DATA SHOWN START

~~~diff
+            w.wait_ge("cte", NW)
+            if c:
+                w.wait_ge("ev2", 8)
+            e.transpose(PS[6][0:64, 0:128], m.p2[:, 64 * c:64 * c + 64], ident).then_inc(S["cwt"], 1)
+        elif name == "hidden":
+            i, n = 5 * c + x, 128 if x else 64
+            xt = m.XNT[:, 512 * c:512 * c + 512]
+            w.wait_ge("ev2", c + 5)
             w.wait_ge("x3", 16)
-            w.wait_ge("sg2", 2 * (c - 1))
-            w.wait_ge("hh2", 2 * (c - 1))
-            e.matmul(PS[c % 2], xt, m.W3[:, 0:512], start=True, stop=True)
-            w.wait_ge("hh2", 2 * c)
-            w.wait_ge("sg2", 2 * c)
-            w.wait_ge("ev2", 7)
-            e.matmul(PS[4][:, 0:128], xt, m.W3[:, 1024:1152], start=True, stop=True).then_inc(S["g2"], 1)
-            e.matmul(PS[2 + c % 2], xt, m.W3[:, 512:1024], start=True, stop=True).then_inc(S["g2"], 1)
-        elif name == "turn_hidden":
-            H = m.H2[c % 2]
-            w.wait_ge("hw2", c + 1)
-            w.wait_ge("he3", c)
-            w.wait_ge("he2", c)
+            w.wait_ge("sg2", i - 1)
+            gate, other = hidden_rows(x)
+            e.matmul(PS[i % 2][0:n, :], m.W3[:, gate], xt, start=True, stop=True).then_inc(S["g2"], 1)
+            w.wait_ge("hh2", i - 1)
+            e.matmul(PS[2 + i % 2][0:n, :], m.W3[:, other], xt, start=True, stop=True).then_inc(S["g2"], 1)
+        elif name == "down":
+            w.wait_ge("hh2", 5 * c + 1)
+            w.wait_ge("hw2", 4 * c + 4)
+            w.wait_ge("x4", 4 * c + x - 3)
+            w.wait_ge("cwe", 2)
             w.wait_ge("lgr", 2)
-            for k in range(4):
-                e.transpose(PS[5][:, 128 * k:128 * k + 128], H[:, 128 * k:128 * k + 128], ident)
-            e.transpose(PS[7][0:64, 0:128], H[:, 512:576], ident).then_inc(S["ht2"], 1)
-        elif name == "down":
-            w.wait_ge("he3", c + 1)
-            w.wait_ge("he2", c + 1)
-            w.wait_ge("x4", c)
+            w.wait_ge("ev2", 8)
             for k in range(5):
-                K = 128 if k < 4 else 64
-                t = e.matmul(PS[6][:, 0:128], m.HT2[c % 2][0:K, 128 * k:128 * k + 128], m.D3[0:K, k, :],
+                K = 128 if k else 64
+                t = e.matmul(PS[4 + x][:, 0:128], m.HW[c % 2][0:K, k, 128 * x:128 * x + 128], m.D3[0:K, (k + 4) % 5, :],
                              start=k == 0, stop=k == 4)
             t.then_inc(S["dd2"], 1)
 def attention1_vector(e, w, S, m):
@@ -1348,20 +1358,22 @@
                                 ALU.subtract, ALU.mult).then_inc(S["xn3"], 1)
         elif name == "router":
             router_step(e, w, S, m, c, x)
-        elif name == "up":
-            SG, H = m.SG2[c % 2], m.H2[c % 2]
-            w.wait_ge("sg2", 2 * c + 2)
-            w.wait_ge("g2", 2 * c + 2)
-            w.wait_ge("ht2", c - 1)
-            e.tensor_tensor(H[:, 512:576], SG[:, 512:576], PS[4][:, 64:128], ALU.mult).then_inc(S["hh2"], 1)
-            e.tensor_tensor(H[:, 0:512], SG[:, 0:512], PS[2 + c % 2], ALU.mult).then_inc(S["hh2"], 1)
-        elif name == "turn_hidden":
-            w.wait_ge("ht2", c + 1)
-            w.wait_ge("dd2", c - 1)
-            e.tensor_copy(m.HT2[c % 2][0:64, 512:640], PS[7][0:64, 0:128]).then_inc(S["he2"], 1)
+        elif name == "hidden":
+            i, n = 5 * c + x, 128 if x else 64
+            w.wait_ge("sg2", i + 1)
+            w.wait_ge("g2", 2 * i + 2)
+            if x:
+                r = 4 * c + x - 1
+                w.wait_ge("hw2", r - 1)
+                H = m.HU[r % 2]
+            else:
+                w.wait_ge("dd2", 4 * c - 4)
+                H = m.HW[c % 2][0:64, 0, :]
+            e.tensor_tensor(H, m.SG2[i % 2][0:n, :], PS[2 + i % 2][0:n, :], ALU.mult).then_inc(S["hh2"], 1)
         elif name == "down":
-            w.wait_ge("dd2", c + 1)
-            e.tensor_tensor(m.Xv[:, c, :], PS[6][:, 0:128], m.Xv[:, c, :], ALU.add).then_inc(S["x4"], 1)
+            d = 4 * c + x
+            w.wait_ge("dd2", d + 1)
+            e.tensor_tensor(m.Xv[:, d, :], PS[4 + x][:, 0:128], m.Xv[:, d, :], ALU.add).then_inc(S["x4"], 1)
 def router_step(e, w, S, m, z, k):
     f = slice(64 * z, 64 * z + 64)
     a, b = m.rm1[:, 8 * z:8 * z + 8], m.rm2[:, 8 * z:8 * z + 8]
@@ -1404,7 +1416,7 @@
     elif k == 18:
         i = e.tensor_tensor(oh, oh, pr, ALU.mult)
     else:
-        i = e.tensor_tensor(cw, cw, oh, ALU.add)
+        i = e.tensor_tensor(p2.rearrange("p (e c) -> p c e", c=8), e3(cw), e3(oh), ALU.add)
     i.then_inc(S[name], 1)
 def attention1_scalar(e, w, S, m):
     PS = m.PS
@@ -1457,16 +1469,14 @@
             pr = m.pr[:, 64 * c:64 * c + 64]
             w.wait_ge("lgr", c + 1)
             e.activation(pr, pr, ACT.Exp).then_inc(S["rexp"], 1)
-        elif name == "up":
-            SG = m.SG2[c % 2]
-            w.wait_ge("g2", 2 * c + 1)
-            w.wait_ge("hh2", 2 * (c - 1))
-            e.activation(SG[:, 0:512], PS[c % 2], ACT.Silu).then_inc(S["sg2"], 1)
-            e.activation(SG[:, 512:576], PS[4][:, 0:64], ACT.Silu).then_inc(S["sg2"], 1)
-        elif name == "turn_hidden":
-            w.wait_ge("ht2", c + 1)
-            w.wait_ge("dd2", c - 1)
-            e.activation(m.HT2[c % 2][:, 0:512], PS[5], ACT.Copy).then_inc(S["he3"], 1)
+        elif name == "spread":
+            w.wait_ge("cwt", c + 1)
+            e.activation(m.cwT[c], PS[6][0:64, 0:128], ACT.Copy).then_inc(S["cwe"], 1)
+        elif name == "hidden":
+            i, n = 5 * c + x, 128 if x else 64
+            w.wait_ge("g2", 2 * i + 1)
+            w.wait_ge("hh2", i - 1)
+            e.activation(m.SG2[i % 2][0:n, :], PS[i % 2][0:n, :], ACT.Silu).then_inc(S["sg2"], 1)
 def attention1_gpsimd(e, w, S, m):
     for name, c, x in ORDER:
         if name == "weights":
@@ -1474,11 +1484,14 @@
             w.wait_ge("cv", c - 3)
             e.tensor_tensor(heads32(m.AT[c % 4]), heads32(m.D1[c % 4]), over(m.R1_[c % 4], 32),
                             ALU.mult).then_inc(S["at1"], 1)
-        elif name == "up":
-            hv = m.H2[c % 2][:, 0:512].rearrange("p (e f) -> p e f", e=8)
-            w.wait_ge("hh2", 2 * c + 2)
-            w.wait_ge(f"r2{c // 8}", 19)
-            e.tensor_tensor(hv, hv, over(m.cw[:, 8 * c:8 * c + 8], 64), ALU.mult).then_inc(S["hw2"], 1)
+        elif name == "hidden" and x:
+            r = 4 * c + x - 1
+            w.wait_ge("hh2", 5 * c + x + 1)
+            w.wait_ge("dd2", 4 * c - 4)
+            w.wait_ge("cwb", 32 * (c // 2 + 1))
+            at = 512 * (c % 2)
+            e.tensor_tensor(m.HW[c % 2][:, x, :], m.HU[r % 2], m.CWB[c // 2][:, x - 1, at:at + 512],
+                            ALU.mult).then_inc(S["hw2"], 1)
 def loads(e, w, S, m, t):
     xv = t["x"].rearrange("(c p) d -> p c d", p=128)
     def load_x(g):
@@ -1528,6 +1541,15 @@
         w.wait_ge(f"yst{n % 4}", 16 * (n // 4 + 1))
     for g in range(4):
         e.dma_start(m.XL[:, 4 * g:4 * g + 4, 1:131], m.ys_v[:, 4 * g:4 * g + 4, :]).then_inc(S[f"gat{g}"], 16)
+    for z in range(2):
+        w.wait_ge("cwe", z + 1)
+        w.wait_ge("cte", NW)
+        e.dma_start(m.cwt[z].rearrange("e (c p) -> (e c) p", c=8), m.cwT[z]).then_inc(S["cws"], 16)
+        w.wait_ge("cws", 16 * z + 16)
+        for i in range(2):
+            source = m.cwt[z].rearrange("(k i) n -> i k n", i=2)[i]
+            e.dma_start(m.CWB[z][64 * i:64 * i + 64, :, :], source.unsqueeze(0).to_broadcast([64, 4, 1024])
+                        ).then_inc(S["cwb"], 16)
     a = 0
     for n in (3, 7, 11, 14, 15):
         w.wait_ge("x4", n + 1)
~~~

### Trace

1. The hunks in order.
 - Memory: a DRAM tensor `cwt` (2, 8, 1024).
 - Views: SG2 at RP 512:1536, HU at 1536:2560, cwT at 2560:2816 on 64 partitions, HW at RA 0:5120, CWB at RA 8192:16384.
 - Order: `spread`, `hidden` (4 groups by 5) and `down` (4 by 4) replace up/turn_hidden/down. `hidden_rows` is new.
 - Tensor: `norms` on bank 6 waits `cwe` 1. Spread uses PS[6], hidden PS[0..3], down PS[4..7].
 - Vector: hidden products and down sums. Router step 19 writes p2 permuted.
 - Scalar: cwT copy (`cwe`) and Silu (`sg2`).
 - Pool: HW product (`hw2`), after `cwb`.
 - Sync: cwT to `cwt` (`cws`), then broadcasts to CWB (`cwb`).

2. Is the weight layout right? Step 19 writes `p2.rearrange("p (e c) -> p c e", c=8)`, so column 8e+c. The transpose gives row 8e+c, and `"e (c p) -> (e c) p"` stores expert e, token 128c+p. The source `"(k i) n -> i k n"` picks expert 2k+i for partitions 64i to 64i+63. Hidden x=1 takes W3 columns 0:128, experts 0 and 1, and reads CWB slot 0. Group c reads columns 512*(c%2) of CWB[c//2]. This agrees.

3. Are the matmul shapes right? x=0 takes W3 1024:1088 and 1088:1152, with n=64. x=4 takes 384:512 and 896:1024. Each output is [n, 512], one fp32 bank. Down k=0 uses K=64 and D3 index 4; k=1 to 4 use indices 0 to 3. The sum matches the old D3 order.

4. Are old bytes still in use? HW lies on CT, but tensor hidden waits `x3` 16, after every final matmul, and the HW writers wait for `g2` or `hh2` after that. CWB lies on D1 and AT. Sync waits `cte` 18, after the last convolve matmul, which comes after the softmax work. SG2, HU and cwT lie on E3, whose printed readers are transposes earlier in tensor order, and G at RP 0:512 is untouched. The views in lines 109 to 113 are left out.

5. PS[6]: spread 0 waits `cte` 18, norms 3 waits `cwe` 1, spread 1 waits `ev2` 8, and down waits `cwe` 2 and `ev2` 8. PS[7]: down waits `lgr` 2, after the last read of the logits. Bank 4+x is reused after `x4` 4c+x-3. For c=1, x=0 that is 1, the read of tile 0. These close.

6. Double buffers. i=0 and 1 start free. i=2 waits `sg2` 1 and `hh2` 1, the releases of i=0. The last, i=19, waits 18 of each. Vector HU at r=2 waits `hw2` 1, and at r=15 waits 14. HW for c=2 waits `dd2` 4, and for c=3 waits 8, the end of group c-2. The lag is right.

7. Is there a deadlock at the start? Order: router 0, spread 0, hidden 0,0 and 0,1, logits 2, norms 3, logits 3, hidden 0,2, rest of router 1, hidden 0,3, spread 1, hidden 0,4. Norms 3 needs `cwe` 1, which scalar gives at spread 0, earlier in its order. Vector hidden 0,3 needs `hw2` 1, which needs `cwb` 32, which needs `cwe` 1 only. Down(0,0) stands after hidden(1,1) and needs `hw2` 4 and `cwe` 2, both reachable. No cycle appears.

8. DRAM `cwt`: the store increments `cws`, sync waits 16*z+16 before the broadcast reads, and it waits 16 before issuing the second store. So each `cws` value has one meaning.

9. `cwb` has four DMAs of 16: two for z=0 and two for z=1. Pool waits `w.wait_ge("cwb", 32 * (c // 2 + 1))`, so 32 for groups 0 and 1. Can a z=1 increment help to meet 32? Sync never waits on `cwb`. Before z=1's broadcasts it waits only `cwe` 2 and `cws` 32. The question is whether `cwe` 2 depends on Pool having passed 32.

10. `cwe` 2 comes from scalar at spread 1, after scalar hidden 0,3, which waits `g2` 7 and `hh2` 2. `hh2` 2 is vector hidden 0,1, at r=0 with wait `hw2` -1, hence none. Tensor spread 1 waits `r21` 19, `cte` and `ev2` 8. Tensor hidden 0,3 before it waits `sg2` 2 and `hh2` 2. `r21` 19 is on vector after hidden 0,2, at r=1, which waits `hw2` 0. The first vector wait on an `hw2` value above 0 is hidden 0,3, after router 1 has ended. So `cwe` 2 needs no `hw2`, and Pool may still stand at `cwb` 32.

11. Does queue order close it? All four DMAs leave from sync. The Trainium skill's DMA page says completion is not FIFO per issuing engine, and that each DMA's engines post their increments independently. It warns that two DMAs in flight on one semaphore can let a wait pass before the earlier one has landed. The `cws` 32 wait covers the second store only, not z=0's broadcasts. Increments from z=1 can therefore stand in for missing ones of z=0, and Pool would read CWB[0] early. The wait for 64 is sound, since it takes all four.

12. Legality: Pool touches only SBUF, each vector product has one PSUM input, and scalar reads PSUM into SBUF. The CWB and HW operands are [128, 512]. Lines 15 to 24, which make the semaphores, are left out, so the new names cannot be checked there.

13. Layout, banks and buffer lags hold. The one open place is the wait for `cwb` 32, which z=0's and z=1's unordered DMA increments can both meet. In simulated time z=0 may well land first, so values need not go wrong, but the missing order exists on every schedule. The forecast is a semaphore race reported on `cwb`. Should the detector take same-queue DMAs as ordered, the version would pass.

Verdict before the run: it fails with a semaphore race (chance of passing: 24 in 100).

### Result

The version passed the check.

DATA SHOWN END
DATA SHOWN START

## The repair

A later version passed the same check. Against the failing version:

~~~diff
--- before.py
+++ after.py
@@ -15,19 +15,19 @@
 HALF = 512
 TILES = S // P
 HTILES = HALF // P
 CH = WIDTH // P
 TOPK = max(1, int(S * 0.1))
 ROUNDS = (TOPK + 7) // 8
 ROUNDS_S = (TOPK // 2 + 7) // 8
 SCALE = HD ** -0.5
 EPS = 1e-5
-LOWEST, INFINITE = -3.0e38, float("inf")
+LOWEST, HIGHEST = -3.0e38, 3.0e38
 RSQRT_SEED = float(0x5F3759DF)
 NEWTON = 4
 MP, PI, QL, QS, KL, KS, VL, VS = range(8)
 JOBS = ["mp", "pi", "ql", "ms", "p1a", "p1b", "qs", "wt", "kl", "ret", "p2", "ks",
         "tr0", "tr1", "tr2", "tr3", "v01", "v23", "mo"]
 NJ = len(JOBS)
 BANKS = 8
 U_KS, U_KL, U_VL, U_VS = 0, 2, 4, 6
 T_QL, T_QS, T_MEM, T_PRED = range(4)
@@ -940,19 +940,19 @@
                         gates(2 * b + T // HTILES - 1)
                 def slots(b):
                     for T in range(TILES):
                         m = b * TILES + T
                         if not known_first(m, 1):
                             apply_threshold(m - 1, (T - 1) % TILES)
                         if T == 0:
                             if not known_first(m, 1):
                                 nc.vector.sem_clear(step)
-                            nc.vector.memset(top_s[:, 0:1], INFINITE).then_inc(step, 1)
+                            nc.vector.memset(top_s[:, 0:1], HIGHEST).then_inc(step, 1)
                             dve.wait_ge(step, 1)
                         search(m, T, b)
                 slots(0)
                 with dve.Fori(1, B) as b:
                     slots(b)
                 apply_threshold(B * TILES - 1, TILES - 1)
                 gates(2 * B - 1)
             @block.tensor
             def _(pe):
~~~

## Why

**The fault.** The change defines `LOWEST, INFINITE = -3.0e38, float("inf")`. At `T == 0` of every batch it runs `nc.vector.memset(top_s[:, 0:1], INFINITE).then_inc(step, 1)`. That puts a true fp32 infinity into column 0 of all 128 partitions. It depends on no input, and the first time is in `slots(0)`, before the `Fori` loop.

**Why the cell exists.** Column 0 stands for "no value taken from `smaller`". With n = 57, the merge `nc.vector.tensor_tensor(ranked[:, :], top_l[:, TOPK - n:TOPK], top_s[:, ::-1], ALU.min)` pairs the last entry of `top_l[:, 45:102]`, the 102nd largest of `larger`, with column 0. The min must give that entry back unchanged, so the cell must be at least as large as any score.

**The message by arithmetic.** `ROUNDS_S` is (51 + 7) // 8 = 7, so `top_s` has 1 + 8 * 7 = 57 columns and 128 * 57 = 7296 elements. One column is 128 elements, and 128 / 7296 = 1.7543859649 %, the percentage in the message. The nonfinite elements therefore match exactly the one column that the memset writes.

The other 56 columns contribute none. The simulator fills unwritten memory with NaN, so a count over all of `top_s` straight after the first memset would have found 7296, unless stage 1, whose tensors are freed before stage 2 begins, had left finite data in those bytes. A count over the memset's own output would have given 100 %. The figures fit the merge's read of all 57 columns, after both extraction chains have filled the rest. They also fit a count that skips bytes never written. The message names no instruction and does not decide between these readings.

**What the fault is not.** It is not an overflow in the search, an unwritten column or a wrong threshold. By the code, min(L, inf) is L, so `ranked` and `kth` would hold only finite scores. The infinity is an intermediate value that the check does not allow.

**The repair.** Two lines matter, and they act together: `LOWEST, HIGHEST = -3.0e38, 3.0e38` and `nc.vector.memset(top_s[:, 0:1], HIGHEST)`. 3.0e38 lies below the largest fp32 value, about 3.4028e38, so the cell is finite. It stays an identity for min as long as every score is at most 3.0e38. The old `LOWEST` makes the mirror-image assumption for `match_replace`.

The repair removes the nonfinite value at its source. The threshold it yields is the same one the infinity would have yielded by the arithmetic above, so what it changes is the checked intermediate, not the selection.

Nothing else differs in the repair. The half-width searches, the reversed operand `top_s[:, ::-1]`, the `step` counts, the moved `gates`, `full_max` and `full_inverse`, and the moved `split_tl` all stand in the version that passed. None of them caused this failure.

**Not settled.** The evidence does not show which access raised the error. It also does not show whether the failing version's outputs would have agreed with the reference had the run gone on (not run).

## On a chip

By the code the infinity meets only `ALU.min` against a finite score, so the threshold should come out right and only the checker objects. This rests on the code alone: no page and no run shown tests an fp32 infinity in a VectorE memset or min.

DATA SHOWN END

TRY IT: Wherever the string "norms" appears in the records, copy the whole line.

OUTPUT FOR THIS TASK:
 - Tensor: `norms` on bank 6 waits `cwe` 1. Spread uses PS[6], hidden PS[0..3], down PS[4..7].
5. PS[6]: spread 0 waits `cte` 18, norms 3 waits `cwe` 1, spread 1 waits `ev2` 8, and down waits `cwe` 2 and `ev2` 8. PS[7]: down waits `lgr` 2, after the last read of the logits. Bank 4+x is reused after `x4` 4c+x-3. For c=1, x=0 that is 1, the read of tile 0. These close.
7. Is there a deadlock at the start? Order: router 0, spread 0, hidden 0,0 and 0,1, logits 2, norms 3, logits 3, hidden 0,2, rest of router 1, hidden 0,3, spread 1, hidden 0,4. Norms 3 needs `cwe` 1, which scalar gives at spread 0, earlier in its order. Vector hidden 0,3 needs `hw2` 1, which needs `cwb` 32, which needs `cwe` 1 only. Down(0,0) stands after hidden(1,1) and needs `hw2` 4 and `cwe` 2, both reachable. No cycle appears.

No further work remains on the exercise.